Water in the open ocean appears clear and blue because it contains much less particulate matter, such as phytoplankton or other suspended particles, and the clearer the water, the deeper the light penetration. Blue light penetrates deeply and is scattered by the water molecules, while all other colors are absorbed; thus the water appears blue. On the other hand, coastal water often appears greenish (Figure 5.9.2). Coastal water contains much more suspended silt and algae and microscopic organisms than the open ocean. Many of these organisms, such as phytoplankton, absorb light in the blue and red range through their photosynthetic pigments, leaving green as the dominant wavelength of reflected light. Therefore the higher the phytoplankton concentration in water, the greener it appears.
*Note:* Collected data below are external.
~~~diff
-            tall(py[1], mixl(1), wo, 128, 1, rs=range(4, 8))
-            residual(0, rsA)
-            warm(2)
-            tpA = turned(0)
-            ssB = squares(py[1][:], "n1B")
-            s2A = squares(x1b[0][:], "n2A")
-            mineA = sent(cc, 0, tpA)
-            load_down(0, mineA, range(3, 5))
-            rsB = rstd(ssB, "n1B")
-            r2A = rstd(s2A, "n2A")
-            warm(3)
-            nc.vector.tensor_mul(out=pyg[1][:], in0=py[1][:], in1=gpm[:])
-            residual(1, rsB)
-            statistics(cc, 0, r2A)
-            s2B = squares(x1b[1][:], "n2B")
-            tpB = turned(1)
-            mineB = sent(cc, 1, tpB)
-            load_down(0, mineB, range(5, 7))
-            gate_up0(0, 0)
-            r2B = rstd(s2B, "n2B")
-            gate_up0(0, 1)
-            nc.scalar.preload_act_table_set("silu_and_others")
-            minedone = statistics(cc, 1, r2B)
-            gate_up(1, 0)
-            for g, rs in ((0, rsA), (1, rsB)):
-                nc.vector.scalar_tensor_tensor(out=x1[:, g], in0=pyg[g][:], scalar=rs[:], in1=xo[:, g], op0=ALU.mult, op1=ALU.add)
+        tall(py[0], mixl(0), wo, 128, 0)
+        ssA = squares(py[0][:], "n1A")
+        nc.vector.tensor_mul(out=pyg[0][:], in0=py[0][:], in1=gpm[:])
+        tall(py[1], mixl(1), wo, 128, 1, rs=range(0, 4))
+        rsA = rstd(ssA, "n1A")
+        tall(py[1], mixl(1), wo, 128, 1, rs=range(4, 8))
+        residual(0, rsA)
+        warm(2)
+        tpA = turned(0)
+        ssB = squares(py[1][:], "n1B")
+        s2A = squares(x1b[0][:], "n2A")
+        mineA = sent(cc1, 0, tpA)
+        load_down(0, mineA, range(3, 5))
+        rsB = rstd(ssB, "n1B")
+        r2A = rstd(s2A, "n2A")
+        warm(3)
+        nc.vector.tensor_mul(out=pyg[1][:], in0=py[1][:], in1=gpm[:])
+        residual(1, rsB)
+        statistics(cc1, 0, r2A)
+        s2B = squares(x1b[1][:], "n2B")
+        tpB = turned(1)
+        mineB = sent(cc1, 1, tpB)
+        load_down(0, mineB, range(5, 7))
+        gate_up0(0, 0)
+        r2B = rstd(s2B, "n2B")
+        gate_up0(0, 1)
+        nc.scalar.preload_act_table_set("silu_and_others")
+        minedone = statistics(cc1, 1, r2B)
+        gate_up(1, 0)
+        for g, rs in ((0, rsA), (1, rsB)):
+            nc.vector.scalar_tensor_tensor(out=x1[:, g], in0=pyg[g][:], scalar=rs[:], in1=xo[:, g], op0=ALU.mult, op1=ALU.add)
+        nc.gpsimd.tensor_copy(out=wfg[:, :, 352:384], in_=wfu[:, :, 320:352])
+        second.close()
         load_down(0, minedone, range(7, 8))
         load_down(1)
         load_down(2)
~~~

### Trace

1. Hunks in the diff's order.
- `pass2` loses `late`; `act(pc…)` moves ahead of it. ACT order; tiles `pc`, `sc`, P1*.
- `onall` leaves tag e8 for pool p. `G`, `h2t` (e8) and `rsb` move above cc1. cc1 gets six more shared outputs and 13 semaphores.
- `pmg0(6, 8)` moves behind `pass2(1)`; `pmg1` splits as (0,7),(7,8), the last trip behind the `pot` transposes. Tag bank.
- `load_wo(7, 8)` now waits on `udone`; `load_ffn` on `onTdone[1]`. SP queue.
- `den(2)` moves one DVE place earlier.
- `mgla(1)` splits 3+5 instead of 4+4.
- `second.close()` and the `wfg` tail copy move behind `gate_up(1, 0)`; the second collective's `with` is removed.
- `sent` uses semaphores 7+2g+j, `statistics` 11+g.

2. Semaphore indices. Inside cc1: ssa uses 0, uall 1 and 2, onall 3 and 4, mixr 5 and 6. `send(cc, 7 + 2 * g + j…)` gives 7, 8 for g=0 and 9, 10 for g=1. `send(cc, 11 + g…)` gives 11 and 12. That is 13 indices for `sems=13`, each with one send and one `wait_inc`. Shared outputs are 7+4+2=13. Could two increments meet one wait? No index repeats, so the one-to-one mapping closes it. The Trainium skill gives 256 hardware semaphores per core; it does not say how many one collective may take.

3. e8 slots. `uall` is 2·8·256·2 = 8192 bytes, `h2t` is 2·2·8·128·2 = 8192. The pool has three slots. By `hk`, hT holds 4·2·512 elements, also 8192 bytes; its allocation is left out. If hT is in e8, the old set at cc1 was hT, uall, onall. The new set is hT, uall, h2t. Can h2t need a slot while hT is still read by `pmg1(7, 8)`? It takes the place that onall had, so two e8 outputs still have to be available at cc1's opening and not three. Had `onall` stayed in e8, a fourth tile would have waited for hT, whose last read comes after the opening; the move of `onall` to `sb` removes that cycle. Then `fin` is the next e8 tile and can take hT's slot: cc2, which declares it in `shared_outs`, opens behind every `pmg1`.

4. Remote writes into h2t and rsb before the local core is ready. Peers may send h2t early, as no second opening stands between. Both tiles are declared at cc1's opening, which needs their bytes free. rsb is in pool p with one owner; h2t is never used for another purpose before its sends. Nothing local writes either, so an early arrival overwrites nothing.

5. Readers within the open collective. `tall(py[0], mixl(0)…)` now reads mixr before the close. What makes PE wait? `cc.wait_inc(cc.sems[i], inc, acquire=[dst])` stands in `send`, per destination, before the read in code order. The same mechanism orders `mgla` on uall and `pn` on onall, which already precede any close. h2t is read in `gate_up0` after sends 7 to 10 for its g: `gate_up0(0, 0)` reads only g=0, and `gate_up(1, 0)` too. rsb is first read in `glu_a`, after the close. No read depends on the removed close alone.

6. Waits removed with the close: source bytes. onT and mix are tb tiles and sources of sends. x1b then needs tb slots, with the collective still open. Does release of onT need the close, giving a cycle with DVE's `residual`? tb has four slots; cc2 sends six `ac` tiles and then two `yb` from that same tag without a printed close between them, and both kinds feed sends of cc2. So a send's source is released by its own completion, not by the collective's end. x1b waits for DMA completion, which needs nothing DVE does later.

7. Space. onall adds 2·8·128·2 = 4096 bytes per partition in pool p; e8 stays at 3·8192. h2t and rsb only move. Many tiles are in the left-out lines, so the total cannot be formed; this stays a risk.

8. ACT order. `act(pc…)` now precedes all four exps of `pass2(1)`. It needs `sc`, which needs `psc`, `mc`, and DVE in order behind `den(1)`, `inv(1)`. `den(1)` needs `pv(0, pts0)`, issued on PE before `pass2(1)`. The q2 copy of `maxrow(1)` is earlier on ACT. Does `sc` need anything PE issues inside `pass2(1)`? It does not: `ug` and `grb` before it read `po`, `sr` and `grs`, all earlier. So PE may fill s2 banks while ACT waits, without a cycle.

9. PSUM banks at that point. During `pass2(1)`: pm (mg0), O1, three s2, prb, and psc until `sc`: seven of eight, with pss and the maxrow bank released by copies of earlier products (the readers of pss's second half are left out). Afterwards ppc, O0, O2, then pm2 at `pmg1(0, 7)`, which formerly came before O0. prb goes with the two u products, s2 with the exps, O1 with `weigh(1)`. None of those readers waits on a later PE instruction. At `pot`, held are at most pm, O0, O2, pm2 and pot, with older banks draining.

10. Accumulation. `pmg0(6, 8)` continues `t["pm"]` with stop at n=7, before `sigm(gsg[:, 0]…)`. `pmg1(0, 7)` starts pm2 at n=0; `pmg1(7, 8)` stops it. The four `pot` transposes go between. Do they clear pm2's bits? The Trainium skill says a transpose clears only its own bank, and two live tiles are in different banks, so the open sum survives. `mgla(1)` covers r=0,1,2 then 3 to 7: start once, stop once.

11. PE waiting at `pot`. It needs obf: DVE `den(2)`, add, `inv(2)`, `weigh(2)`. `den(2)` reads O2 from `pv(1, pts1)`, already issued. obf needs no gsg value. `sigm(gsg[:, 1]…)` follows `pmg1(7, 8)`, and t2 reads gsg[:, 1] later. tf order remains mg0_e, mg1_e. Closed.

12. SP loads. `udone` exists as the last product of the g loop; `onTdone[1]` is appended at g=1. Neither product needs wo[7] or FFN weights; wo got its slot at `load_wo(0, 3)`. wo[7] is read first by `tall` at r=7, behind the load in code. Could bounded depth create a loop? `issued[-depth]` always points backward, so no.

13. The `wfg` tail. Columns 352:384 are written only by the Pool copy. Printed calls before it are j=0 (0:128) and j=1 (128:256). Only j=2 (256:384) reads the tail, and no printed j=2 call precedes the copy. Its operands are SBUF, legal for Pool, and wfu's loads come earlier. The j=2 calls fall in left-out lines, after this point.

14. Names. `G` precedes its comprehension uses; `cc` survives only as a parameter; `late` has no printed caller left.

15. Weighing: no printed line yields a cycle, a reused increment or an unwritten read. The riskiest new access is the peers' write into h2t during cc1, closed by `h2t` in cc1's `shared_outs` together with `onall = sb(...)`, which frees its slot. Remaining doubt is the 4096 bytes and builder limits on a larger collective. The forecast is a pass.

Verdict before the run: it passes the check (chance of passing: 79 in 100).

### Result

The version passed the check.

Small silt particles may also absorb blue light, further shifting the color of water away from blue when there are high concentrations of suspended particles.
The ocean can be divided into depth layers depending on the amount of light penetration, as discussed in section 1.3 (Figure 5.9.3). The upper 200 m is referred to as the photic or euphotic zone. This represents the region where enough light can penetrate to support photosynthesis, and it corresponds to the epipelagic zone. From 200-1000 m lies the dysphotic zone, or the twilight zone (corresponding with the mesopelagic zone). There is still some light at these depths, but not enough to support photosynthesis. Below 1000 m is the aphotic (or midnight) zone, where no light penetrates. This region includes the majority of the ocean volume, which exists in complete darkness.